---------- TASK DATA ----------

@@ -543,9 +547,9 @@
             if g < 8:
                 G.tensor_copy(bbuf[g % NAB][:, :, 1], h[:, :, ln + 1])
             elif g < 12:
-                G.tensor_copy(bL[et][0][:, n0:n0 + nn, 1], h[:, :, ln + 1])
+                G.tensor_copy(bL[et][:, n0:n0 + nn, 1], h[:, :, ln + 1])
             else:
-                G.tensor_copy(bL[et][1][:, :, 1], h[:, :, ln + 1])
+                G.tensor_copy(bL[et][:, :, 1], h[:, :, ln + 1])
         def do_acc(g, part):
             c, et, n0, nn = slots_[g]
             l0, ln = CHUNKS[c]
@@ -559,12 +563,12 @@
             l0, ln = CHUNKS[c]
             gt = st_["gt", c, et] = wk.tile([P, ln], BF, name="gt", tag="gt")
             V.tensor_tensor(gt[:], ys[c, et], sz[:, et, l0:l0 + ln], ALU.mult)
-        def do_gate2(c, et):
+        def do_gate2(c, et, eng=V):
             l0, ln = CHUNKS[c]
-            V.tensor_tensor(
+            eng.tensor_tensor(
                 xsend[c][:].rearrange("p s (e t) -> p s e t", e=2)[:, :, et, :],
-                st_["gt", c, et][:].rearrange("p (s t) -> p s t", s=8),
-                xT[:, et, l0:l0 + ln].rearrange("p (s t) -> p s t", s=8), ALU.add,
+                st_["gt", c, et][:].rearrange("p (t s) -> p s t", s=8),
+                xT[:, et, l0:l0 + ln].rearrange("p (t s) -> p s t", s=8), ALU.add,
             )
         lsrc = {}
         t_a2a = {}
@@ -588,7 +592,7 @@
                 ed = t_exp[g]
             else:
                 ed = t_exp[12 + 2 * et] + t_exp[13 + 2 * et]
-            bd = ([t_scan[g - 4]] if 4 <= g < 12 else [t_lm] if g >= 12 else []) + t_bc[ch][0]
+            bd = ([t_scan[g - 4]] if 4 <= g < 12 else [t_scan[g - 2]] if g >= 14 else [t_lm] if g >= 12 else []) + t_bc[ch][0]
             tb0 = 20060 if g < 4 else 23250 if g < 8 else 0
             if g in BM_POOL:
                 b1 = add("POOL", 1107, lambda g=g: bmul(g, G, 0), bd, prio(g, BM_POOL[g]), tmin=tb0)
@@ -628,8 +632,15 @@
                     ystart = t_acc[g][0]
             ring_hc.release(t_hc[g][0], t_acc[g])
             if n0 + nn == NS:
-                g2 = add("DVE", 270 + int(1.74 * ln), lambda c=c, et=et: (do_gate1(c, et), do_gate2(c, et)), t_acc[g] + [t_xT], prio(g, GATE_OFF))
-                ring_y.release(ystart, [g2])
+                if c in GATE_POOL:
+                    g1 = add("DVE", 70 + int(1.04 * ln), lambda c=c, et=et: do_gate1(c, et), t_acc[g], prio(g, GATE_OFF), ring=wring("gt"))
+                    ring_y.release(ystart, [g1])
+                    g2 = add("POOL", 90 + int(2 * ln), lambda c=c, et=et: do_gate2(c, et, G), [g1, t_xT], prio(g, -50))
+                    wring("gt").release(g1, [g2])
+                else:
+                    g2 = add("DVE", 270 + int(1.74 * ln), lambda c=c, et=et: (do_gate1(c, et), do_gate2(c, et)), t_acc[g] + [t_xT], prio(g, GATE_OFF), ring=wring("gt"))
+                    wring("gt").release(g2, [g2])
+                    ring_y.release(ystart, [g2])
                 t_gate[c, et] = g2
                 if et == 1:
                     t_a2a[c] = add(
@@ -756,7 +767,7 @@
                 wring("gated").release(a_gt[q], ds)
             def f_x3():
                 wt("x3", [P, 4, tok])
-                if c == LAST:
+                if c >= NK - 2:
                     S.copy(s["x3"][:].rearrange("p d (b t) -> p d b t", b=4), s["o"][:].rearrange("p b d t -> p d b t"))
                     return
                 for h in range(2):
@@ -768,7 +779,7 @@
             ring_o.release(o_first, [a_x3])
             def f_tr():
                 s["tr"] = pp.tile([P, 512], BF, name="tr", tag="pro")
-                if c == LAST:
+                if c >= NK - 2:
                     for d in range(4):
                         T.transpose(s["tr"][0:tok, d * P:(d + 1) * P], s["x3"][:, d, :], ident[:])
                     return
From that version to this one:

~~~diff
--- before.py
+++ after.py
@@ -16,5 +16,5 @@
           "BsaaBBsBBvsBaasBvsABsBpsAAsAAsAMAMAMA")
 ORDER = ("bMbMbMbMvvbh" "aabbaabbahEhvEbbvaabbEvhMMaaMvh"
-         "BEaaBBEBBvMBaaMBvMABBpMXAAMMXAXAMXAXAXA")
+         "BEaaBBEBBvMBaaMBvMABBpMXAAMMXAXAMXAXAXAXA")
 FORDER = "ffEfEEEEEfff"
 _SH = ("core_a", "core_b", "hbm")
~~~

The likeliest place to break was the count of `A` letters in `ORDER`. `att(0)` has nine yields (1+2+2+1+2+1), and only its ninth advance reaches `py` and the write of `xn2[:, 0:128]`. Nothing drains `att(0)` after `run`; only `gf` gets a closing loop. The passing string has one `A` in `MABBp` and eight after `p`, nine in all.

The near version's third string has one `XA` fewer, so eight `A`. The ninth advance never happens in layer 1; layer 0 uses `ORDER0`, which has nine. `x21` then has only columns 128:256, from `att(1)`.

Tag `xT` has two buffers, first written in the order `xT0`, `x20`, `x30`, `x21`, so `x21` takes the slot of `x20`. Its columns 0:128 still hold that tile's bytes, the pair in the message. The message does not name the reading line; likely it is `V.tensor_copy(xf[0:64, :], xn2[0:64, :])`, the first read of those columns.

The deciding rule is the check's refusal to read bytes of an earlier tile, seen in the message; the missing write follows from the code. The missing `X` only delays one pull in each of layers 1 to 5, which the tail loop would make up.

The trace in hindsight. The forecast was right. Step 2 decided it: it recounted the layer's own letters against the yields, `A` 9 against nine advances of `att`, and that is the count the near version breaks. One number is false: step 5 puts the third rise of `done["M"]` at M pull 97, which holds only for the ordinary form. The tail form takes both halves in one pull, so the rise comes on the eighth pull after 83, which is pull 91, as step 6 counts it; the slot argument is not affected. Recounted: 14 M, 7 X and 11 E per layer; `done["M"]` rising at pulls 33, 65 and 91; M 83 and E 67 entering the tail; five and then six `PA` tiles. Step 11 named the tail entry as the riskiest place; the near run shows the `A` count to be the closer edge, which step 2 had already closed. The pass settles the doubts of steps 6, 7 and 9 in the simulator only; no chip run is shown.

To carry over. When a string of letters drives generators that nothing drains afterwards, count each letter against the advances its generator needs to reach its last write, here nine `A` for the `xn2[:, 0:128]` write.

----------

■ WORK ITEM: Each entry shown above must be retyped word for word.

■ SOLUTION FOR THIS EXERCISE:
@@ -543,9 +547,9 @@
             if g < 8:
                 G.tensor_copy(bbuf[g % NAB][:, :, 1], h[:, :, ln + 1])
             elif g < 12:
-                G.tensor_copy(bL[et][0][:, n0:n0 + nn, 1], h[:, :, ln + 1])
+                G.tensor_copy(bL[et][:, n0:n0 + nn, 1], h[:, :, ln + 1])
             else:
-                G.tensor_copy(bL[et][1][:, :, 1], h[:, :, ln + 1])
+                G.tensor_copy(bL[et][:, :, 1], h[:, :, ln + 1])
         def do_acc(g, part):
             c, et, n0, nn = slots_[g]
             l0, ln = CHUNKS[c]
@@ -559,12 +563,12 @@
             l0, ln = CHUNKS[c]
             gt = st_["gt", c, et] = wk.tile([P, ln], BF, name="gt", tag="gt")
             V.tensor_tensor(gt[:], ys[c, et], sz[:, et, l0:l0 + ln], ALU.mult)
-        def do_gate2(c, et):
+        def do_gate2(c, et, eng=V):
             l0, ln = CHUNKS[c]
-            V.tensor_tensor(
+            eng.tensor_tensor(
                 xsend[c][:].rearrange("p s (e t) -> p s e t", e=2)[:, :, et, :],
-                st_["gt", c, et][:].rearrange("p (s t) -> p s t", s=8),
-                xT[:, et, l0:l0 + ln].rearrange("p (s t) -> p s t", s=8), ALU.add,
+                st_["gt", c, et][:].rearrange("p (t s) -> p s t", s=8),
+                xT[:, et, l0:l0 + ln].rearrange("p (t s) -> p s t", s=8), ALU.add,
             )
         lsrc = {}
         t_a2a = {}
@@ -588,7 +592,7 @@
                 ed = t_exp[g]
             else:
                 ed = t_exp[12 + 2 * et] + t_exp[13 + 2 * et]
-            bd = ([t_scan[g - 4]] if 4 <= g < 12 else [t_lm] if g >= 12 else []) + t_bc[ch][0]
+            bd = ([t_scan[g - 4]] if 4 <= g < 12 else [t_scan[g - 2]] if g >= 14 else [t_lm] if g >= 12 else []) + t_bc[ch][0]
             tb0 = 20060 if g < 4 else 23250 if g < 8 else 0
             if g in BM_POOL:
                 b1 = add("POOL", 1107, lambda g=g: bmul(g, G, 0), bd, prio(g, BM_POOL[g]), tmin=tb0)
@@ -628,8 +632,15 @@
                     ystart = t_acc[g][0]
             ring_hc.release(t_hc[g][0], t_acc[g])
             if n0 + nn == NS:
-                g2 = add("DVE", 270 + int(1.74 * ln), lambda c=c, et=et: (do_gate1(c, et), do_gate2(c, et)), t_acc[g] + [t_xT], prio(g, GATE_OFF))
-                ring_y.release(ystart, [g2])
+                if c in GATE_POOL:
+                    g1 = add("DVE", 70 + int(1.04 * ln), lambda c=c, et=et: do_gate1(c, et), t_acc[g], prio(g, GATE_OFF), ring=wring("gt"))
+                    ring_y.release(ystart, [g1])
+                    g2 = add("POOL", 90 + int(2 * ln), lambda c=c, et=et: do_gate2(c, et, G), [g1, t_xT], prio(g, -50))
+                    wring("gt").release(g1, [g2])
+                else:
+                    g2 = add("DVE", 270 + int(1.74 * ln), lambda c=c, et=et: (do_gate1(c, et), do_gate2(c, et)), t_acc[g] + [t_xT], prio(g, GATE_OFF), ring=wring("gt"))
+                    wring("gt").release(g2, [g2])
+                    ring_y.release(ystart, [g2])
                 t_gate[c, et] = g2
                 if et == 1:
                     t_a2a[c] = add(
@@ -756,7 +767,7 @@
                 wring("gated").release(a_gt[q], ds)
             def f_x3():
                 wt("x3", [P, 4, tok])
-                if c == LAST:
+                if c >= NK - 2:
                     S.copy(s["x3"][:].rearrange("p d (b t) -> p d b t", b=4), s["o"][:].rearrange("p b d t -> p d b t"))
                     return
                 for h in range(2):
@@ -768,7 +779,7 @@
             ring_o.release(o_first, [a_x3])
             def f_tr():
                 s["tr"] = pp.tile([P, 512], BF, name="tr", tag="pro")
-                if c == LAST:
+                if c >= NK - 2:
                     for d in range(4):
                         T.transpose(s["tr"][0:tok, d * P:(d + 1) * P], s["x3"][:, d, :], ident[:])
                     return
From that version to this one:

~~~diff
--- before.py
+++ after.py
@@ -16,5 +16,5 @@
           "BsaaBBsBBvsBaasBvsABsBpsAAsAAsAMAMAMA")
 ORDER = ("bMbMbMbMvvbh" "aabbaabbahEhvEbbvaabbEvhMMaaMvh"
-         "BEaaBBEBBvMBaaMBvMABBpMXAAMMXAXAMXAXAXA")
+         "BEaaBBEBBvMBaaMBvMABBpMXAAMMXAXAMXAXAXAXA")
 FORDER = "ffEfEEEEEfff"
 _SH = ("core_a", "core_b", "hbm")
~~~

The likeliest place to break was the count of `A` letters in `ORDER`. `att(0)` has nine yields (1+2+2+1+2+1), and only its ninth advance reaches `py` and the write of `xn2[:, 0:128]`. Nothing drains `att(0)` after `run`; only `gf` gets a closing loop. The passing string has one `A` in `MABBp` and eight after `p`, nine in all.

The near version's third string has one `XA` fewer, so eight `A`. The ninth advance never happens in layer 1; layer 0 uses `ORDER0`, which has nine. `x21` then has only columns 128:256, from `att(1)`.

Tag `xT` has two buffers, first written in the order `xT0`, `x20`, `x30`, `x21`, so `x21` takes the slot of `x20`. Its columns 0:128 still hold that tile's bytes, the pair in the message. The message does not name the reading line; likely it is `V.tensor_copy(xf[0:64, :], xn2[0:64, :])`, the first read of those columns.

The deciding rule is the check's refusal to read bytes of an earlier tile, seen in the message; the missing write follows from the code. The missing `X` only delays one pull in each of layers 1 to 5, which the tail loop would make up.

The trace in hindsight. The forecast was right. Step 2 decided it: it recounted the layer's own letters against the yields, `A` 9 against nine advances of `att`, and that is the count the near version breaks. One number is false: step 5 puts the third rise of `done["M"]` at M pull 97, which holds only for the ordinary form. The tail form takes both halves in one pull, so the rise comes on the eighth pull after 83, which is pull 91, as step 6 counts it; the slot argument is not affected. Recounted: 14 M, 7 X and 11 E per layer; `done["M"]` rising at pulls 33, 65 and 91; M 83 and E 67 entering the tail; five and then six `PA` tiles. Step 11 named the tail entry as the riskiest place; the near run shows the `A` count to be the closer edge, which step 2 had already closed. The pass settles the doubts of steps 6, 7 and 9 in the simulator only; no chip run is shown.

To carry over. When a string of letters drives generators that nothing drains afterwards, count each letter against the advances its generator needs to reach its last write, here nine `A` for the `xn2[:, 0:128]` write.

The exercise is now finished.